# EXERCISE REQUIREMENTS
Gather every line below where "args" appears.

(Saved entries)
::::

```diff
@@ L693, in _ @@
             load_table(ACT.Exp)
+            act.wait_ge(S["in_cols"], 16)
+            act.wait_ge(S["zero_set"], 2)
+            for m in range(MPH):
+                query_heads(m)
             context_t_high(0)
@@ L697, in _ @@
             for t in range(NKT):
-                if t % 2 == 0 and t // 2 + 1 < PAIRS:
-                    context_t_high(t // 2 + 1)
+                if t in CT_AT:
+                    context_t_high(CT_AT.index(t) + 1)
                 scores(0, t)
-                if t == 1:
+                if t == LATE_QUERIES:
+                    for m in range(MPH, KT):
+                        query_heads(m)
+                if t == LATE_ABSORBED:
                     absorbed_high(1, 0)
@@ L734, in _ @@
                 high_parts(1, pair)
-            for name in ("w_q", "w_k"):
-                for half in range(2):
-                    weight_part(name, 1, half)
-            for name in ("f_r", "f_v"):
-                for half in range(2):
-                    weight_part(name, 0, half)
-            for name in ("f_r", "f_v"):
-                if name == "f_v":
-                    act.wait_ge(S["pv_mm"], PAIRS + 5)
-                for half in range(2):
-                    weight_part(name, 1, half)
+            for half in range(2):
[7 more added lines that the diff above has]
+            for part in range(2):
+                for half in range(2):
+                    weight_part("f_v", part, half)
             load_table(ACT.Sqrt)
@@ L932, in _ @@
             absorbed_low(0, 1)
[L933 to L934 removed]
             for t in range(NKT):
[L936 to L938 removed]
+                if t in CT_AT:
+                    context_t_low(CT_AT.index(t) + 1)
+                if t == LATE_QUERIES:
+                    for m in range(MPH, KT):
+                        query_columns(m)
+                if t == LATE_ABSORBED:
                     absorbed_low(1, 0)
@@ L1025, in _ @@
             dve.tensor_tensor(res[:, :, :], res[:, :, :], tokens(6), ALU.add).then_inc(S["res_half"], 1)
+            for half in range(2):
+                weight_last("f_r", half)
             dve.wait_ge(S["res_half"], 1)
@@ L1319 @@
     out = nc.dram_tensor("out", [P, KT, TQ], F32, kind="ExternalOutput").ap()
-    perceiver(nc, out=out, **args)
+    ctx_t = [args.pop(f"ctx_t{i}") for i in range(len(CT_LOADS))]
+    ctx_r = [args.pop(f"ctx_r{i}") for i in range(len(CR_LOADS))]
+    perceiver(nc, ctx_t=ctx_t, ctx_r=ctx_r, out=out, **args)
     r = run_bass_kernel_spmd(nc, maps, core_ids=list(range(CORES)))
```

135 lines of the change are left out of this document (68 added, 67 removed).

::::

# RESULT BELOW
-    perceiver(nc, out=out, **args)
+    ctx_t = [args.pop(f"ctx_t{i}") for i in range(len(CT_LOADS))]
+    ctx_r = [args.pop(f"ctx_r{i}") for i in range(len(CR_LOADS))]
+    perceiver(nc, ctx_t=ctx_t, ctx_r=ctx_r, out=out, **args)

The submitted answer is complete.